3. The type of entity of the applicant.
4. The ownership of the applicant.
5. The number of full-time and part-time employees employed by the applicant.
6. Whether the applicant is requesting a grant in lieu of a qualifying therapeutic discovery project credit.
7. A description of the applicant’s qualified investments for 2009, 2010 or both, as applicable, and the amounts thereof. Such
qualified investments may include expenses for wages, supplies and lab costs, depreciable property, contractor costs, and any other
costs that would be considered part of the qualified investment for the project. (See section 4.01 of the Notice.)
8. The number of full-time and part-time employees in the United States whose work is directly billed to the project and the
average salaries of the employees in each category. For this purpose, both actual employees of the applicant and leased employees
may be included. The Service will review the information described in this paragraph 8 in order to determine (as described in
section 5.01(3) of the Notice) which projects have the greatest potential to create and sustain (directly or indirectly) high quality,
high-paying jobs in the United States.
9 The number of contractors in the United States paid for work on the project, and the average monthly compensation and average
monthly hours of the contractors. The Service will review the information described in this paragraph 9 in order to determine (as
described in section 5.01(3) of the Notice) which projects have the greatest potential to create and sustain (directly or indirectly)

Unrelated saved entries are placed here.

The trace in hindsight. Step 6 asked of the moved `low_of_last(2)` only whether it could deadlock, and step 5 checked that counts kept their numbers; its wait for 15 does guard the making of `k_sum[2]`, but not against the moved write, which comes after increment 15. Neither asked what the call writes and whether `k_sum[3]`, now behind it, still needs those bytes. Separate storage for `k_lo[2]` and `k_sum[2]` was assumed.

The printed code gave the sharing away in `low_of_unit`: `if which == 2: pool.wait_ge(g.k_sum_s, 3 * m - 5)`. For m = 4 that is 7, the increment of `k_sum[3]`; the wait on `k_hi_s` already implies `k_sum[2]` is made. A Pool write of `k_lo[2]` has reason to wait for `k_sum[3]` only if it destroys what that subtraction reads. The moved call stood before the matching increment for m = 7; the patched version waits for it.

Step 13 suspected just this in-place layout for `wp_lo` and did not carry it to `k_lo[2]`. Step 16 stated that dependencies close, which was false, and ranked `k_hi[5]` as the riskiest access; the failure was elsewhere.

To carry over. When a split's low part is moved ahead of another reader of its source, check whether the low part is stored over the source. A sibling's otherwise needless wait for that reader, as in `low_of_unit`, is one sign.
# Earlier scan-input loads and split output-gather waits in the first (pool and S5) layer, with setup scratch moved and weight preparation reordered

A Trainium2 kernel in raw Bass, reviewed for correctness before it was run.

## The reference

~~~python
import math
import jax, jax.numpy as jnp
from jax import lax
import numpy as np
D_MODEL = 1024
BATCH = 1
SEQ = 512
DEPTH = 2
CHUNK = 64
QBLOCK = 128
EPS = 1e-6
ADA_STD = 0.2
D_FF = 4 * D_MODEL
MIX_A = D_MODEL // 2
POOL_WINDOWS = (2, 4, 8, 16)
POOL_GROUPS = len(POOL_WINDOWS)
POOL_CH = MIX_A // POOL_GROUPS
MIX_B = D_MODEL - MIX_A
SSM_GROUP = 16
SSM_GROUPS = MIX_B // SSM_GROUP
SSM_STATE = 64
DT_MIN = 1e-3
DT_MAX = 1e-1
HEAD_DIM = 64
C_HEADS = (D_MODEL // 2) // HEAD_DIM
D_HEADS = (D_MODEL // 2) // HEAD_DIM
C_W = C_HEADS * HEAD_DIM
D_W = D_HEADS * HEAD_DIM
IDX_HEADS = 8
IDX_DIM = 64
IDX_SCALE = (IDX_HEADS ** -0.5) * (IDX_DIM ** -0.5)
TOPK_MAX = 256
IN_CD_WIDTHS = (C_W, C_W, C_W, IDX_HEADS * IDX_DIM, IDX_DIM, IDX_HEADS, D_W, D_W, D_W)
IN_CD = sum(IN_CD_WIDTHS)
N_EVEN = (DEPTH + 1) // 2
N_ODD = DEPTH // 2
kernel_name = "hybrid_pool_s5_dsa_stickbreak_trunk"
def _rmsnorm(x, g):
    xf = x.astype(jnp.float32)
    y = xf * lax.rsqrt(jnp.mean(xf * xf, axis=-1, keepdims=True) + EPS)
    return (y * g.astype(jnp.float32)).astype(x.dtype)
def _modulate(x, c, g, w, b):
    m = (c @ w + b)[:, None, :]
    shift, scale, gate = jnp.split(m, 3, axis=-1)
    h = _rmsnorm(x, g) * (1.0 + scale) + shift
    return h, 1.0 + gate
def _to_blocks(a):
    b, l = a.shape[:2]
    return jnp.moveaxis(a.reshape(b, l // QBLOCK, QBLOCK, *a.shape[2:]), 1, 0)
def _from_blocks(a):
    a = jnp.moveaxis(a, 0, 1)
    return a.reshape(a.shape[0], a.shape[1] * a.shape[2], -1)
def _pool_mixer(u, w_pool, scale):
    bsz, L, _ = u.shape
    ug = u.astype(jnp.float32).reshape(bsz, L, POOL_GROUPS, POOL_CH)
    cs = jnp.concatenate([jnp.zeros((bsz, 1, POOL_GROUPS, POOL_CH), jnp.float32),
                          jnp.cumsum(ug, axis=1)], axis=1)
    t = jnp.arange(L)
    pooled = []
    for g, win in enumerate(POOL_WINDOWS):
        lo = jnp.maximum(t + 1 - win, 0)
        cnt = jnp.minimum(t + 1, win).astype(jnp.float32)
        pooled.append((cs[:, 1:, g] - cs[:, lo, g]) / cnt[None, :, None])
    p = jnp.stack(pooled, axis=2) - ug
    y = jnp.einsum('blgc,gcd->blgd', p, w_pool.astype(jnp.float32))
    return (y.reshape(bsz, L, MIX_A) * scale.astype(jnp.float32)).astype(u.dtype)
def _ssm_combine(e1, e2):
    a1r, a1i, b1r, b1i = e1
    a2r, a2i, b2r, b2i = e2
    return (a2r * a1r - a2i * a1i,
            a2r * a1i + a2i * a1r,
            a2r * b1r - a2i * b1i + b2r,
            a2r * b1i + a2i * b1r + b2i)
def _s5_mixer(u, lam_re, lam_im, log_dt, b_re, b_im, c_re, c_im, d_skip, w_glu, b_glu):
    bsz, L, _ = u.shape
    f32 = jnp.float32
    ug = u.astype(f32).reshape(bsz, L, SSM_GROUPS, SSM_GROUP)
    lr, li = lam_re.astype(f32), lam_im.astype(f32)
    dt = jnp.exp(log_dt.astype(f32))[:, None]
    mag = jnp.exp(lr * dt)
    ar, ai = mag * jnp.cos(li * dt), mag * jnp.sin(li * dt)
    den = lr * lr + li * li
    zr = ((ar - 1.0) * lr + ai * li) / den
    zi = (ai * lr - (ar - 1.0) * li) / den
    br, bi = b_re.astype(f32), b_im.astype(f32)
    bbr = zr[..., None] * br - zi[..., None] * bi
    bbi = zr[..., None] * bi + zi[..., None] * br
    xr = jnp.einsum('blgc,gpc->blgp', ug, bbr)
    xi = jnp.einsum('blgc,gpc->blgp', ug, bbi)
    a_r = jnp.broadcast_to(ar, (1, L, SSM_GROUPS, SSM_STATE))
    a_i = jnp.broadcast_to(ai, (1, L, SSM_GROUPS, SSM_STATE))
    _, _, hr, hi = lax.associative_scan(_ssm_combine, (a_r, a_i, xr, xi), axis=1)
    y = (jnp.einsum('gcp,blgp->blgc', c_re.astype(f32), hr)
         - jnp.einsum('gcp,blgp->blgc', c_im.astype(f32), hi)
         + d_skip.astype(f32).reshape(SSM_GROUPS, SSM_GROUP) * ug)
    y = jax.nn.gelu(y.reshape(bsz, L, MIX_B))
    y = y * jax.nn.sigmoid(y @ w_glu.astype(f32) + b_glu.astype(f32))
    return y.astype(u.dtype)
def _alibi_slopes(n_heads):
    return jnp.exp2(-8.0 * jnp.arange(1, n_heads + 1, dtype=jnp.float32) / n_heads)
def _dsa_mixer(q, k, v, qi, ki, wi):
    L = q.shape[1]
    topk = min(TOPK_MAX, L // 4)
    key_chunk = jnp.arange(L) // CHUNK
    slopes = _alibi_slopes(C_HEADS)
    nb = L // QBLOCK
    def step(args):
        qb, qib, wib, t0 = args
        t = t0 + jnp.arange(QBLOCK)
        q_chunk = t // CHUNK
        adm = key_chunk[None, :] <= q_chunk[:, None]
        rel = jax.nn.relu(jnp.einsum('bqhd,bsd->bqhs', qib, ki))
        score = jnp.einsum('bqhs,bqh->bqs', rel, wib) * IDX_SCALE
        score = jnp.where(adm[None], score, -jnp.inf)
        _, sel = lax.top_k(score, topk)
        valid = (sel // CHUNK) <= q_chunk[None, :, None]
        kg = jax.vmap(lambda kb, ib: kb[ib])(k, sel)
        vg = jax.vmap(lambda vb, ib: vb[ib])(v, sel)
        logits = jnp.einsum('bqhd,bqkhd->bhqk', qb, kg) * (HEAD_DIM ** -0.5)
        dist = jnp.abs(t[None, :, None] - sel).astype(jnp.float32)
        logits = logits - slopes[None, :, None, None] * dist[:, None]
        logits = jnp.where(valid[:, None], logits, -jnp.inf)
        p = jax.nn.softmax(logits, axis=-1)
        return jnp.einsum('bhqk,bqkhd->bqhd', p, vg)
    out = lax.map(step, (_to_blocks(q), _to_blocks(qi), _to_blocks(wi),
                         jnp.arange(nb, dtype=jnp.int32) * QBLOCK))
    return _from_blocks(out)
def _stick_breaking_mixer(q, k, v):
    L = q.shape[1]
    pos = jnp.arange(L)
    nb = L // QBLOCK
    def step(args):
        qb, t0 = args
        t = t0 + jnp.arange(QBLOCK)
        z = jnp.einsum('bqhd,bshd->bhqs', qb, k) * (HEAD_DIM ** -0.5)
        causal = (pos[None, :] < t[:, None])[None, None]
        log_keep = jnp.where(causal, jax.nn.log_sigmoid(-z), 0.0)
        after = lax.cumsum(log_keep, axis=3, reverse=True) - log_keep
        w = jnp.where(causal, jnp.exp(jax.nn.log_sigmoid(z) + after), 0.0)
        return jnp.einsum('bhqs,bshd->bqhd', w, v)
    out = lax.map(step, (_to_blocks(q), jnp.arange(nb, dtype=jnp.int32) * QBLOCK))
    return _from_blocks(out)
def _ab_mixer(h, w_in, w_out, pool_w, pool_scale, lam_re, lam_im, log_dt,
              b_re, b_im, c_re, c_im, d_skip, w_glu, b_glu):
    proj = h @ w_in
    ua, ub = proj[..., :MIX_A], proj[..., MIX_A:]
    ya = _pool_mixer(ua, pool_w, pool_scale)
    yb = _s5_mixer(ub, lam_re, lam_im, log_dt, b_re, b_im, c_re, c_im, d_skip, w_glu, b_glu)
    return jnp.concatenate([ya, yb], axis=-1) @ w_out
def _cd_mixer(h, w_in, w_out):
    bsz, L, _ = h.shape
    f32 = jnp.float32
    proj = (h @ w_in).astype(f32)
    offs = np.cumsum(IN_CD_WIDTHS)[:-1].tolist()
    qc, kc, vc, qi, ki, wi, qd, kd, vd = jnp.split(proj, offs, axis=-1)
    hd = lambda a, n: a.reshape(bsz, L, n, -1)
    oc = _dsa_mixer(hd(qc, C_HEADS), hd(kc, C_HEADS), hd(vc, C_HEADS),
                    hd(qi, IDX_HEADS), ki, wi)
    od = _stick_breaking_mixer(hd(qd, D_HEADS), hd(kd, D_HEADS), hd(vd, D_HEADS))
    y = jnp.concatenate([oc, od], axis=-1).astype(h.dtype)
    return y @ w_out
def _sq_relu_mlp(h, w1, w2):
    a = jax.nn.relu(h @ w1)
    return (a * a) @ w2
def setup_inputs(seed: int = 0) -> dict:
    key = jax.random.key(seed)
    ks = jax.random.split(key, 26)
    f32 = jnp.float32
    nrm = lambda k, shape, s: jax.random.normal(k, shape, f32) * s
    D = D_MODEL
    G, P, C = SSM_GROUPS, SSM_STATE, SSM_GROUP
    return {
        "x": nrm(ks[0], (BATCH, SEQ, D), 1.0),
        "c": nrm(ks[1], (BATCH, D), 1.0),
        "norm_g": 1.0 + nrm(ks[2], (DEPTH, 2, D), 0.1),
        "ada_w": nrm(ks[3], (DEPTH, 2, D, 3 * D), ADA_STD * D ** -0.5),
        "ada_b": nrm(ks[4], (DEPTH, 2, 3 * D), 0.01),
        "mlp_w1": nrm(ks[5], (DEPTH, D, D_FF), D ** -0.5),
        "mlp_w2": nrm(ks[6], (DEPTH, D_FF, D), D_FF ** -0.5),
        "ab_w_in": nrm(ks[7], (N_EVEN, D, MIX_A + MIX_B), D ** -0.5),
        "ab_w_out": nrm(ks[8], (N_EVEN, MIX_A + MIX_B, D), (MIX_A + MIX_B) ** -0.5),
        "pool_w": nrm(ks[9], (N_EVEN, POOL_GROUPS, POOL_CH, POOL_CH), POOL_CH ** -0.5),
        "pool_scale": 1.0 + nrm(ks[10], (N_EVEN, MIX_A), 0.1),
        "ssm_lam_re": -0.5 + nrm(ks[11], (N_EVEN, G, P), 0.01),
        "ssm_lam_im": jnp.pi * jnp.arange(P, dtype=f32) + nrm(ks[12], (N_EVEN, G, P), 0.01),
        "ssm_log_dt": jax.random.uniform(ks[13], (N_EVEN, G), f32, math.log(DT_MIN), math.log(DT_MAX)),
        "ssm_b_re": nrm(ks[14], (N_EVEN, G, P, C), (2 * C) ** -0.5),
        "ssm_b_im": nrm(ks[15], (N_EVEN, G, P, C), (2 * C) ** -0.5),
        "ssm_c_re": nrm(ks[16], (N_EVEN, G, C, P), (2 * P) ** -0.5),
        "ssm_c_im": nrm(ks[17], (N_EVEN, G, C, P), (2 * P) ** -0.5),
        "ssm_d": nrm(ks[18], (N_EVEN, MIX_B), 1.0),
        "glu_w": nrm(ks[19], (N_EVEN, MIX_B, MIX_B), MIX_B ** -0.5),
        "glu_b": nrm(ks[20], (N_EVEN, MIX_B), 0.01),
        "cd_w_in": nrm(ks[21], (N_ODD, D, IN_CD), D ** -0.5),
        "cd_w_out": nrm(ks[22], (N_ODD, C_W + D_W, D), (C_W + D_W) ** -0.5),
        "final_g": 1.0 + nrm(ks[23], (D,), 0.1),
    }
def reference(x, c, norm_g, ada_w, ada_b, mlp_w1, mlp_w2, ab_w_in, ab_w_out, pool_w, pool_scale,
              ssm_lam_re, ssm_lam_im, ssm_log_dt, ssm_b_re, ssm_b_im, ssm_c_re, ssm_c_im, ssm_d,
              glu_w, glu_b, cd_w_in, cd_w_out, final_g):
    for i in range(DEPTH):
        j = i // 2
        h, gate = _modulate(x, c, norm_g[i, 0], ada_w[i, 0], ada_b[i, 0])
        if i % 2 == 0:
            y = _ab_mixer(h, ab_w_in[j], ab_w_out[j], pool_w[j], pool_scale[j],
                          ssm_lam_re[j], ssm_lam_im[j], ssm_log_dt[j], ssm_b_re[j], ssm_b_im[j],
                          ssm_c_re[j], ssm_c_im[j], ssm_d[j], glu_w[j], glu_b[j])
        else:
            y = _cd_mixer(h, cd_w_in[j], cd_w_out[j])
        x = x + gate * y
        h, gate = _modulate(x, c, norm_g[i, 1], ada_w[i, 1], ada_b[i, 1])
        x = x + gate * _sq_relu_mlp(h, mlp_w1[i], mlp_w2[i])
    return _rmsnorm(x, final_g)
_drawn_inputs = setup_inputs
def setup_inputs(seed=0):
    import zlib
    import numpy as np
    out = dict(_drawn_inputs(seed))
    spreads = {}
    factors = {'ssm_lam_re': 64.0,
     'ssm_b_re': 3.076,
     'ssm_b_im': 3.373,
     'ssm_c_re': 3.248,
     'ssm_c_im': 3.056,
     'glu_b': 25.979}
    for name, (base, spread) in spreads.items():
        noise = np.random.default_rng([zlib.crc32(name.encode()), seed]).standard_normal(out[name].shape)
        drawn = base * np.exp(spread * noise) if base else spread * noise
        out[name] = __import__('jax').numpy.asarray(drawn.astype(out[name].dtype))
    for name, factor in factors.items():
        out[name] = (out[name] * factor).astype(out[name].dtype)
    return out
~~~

high quality, high-paying jobs in the United States.
10. Whether, as of the date on which the application is submitted, the project is active, terminated, or suspended and, if the project
is terminated or suspended, whether this is because the project failed a clinical trial, failed a pre-clinical research milestone, or failed
to secure FDA licensure. The Service will review the information described in this paragraph 10 in determining (as described in
section 5.01(3) of the Notice) which projects have the greatest potential to advance United States competitiveness in the fields of
life, biological, and medical sciences. A project that has been terminated or suspended because the project failed a clinical trial,
failed a pre-clinical research milestone, or failed to secure FDA licensure will be determined to have insufficient potential to advance
United States competitiveness in the fields of life, biological and medical sciences and thus will be determined to be ineligible for
certification.
11. Whether the project:
a. Will produce a new or significantly improved technology, or a new application or significant improvement to existing technology, as compared to commercial technologies currently in service; and
b. Is expected to lead to the construction or use of a contract production facility in the United States in the next 5 years.

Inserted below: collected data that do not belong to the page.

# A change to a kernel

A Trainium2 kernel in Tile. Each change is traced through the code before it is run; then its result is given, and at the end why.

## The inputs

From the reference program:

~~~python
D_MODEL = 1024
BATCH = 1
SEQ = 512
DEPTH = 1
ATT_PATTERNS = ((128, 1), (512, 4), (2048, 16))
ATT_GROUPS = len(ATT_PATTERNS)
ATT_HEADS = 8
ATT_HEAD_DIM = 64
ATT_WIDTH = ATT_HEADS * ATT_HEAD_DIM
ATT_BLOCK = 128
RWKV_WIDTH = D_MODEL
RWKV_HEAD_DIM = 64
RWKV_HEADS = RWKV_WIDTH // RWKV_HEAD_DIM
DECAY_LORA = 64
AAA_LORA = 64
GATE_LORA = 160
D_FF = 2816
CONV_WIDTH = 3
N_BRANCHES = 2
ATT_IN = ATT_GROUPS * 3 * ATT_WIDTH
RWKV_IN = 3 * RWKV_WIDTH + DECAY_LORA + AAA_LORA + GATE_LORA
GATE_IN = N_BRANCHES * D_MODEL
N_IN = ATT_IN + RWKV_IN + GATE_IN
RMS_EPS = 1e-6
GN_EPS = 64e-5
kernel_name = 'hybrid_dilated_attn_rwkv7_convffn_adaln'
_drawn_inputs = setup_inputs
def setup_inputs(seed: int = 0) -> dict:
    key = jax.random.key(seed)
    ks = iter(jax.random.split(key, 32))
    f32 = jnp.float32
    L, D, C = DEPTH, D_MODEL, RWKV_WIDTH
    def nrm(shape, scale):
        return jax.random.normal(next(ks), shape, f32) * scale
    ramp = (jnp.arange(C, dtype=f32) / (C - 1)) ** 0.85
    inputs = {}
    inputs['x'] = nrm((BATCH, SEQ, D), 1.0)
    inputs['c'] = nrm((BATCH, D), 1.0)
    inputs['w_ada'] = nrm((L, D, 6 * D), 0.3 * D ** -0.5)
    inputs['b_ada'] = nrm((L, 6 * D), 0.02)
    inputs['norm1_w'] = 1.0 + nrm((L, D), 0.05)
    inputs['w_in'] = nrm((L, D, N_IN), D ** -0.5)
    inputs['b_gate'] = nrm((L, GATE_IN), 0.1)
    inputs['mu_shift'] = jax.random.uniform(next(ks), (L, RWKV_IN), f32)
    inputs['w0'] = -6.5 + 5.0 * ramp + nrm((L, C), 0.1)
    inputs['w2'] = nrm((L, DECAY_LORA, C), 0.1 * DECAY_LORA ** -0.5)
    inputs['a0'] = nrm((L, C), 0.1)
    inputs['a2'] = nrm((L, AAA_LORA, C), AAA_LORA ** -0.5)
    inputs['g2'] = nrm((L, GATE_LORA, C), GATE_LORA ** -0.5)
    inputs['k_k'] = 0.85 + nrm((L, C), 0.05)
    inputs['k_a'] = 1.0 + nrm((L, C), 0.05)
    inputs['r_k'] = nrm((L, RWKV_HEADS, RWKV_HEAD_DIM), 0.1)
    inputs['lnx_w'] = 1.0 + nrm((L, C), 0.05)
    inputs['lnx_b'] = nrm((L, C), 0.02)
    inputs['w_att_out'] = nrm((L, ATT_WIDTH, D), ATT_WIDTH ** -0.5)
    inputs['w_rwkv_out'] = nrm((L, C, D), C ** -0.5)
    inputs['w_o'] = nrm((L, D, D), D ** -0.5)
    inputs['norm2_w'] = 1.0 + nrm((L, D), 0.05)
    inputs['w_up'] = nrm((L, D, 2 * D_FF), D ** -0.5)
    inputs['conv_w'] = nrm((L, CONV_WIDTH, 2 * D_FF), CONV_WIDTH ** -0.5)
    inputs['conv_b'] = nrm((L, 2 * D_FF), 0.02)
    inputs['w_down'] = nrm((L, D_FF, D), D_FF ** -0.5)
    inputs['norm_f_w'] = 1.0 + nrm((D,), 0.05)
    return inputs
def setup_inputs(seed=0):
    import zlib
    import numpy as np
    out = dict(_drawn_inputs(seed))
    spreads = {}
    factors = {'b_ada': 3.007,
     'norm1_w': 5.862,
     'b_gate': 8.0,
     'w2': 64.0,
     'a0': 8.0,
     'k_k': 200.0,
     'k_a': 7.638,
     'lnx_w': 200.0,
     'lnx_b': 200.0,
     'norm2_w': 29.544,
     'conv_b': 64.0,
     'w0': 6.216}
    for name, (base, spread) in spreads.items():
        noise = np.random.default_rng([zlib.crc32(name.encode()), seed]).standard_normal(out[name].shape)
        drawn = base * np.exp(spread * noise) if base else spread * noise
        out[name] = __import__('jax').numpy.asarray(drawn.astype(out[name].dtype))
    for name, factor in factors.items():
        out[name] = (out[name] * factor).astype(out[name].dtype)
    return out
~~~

The Service will review the information described in this paragraph 11 in determining (as described in section 5.01(3) of the
Notice) which projects have the greatest potential to advance United States competitiveness in the fields of life, biological,
and medical sciences.
Form 8942 will also contain a Penalties of Perjury Statement. Each applicant must sign and date this statement. The person
signing for the applicant must have personal knowledge of the facts. Further, the declaration must be signed by a person authorized
to bind the applicant. The Penalties of Perjury statement is effective for ALL information submitted as a complete application.
Part II: Project Information Memorandum
HHS will review information provided by the applicant in the Project Information Memorandum in order to determine whether a
project meets the definition of “qualifying therapeutic discovery project” and whether the applicant has demonstrated that its
project shows a “reasonable potential” to meet one or more of the goals specified in the statute.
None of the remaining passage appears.